Action item - Run through the records and, wherever a line holds the word "inputs", return that line.

**** Input data

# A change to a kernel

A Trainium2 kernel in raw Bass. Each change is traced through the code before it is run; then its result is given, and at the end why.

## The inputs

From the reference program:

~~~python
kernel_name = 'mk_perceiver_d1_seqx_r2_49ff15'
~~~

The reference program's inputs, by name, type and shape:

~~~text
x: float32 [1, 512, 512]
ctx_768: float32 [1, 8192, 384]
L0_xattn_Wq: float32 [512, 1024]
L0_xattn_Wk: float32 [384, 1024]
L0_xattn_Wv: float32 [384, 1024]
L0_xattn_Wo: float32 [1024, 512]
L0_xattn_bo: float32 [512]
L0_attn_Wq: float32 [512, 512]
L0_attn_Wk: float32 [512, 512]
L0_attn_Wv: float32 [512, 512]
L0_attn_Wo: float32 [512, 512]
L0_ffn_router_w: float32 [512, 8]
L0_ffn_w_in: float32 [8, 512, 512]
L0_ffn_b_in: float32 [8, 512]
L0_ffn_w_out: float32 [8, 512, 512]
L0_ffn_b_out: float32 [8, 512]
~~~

********

Task answer -
## The inputs
The reference program's inputs, by name, type and shape:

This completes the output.